**REQUIRED WORK:**
Copy each line below that includes "with".

--------------------------------------------------

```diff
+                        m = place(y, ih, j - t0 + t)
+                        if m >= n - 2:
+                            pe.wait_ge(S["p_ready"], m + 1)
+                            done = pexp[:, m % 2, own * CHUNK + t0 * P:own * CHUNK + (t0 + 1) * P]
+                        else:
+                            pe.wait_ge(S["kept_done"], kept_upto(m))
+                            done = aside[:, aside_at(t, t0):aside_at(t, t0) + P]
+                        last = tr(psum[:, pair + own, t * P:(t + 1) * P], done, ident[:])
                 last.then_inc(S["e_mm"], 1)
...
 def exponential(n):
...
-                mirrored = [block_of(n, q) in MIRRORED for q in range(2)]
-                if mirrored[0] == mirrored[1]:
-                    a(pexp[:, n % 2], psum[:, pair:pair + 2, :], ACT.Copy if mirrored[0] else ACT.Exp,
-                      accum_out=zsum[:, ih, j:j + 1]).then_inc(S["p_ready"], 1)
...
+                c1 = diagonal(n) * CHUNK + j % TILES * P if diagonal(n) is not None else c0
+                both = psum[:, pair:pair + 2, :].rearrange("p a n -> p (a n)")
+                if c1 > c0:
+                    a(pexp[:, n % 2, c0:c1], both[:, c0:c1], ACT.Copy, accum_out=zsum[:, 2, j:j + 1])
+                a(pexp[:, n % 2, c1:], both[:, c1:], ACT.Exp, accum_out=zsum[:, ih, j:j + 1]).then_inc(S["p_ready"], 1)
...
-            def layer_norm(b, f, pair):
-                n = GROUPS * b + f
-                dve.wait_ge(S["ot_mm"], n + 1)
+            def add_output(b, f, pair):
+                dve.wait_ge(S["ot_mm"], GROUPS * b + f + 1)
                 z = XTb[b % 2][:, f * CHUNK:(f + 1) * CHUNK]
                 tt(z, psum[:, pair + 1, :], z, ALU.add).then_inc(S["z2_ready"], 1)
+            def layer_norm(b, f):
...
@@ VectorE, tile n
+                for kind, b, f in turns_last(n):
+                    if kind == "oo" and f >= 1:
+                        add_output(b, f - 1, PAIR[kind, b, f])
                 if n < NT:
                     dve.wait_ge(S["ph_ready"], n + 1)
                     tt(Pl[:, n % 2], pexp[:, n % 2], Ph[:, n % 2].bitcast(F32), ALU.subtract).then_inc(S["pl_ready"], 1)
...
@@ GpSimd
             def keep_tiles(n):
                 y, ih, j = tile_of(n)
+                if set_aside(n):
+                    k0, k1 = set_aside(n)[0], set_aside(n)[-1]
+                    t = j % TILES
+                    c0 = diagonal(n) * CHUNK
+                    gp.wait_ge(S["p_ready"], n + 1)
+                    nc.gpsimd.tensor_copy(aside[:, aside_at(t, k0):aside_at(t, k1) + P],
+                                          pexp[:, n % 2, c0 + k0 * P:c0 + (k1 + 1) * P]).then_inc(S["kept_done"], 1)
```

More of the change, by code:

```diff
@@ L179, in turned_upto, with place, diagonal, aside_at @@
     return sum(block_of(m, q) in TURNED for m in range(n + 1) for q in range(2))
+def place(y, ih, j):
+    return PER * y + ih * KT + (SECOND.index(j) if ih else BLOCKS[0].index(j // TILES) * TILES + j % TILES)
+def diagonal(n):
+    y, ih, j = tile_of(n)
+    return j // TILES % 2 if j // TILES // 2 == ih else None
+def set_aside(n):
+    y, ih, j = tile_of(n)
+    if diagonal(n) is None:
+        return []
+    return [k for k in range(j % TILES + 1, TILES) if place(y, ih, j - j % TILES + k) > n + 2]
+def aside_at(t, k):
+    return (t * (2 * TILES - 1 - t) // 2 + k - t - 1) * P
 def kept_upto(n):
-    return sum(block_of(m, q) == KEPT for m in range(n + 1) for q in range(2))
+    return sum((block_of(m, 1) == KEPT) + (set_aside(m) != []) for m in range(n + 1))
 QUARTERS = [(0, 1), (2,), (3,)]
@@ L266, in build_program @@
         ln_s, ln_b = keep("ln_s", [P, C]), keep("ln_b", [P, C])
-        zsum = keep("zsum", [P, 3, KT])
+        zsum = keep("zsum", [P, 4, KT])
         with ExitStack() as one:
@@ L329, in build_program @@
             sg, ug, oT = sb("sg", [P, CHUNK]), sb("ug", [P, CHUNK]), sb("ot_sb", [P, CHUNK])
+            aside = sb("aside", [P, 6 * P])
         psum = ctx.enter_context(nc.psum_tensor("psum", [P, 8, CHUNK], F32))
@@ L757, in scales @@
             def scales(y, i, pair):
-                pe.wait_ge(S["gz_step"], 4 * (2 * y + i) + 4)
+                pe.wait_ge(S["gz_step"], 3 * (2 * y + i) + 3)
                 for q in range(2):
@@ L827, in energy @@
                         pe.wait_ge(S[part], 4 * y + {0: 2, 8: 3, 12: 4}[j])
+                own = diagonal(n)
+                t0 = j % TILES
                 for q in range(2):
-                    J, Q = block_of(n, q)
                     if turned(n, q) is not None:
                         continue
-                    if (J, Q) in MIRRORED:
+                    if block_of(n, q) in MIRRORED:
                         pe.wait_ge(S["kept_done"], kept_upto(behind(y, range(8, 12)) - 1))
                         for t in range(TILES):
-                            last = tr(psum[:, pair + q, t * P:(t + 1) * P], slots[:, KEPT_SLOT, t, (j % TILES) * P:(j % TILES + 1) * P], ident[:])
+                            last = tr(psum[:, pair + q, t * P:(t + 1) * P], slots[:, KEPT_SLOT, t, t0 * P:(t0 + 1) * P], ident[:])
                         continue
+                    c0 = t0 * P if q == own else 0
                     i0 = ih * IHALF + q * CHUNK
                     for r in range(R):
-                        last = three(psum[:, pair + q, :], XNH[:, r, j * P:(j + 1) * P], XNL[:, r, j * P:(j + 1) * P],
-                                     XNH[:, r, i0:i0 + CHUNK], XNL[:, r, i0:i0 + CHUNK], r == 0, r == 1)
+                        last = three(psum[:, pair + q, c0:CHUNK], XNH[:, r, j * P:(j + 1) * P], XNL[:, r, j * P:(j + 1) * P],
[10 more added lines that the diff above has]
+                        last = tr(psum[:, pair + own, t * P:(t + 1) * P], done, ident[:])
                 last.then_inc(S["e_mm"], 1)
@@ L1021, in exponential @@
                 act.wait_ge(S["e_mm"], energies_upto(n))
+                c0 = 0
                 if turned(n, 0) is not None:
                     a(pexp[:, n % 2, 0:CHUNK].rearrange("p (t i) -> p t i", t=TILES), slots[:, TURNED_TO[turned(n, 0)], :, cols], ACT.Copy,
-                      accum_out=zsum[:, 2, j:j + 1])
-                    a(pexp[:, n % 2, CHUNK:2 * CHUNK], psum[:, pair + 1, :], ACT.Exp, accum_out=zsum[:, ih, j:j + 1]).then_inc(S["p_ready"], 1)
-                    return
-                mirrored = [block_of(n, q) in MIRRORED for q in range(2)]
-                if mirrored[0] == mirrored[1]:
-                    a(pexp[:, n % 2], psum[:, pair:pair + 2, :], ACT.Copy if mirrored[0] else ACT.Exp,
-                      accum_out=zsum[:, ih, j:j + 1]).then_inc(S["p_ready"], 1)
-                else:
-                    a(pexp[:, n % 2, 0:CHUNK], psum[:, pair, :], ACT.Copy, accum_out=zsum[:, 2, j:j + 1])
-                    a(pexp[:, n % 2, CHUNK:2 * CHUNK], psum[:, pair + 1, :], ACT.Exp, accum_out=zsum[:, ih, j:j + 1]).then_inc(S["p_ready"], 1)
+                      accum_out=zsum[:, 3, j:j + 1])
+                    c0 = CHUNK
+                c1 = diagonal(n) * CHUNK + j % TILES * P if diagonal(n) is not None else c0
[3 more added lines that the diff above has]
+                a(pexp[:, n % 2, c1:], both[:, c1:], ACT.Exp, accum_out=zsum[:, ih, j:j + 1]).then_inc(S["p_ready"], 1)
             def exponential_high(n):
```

--------------------------------------------------

**EXPECTED ANSWER:**
@@ L179, in turned_upto, with place, diagonal, aside_at @@
         with ExitStack() as one:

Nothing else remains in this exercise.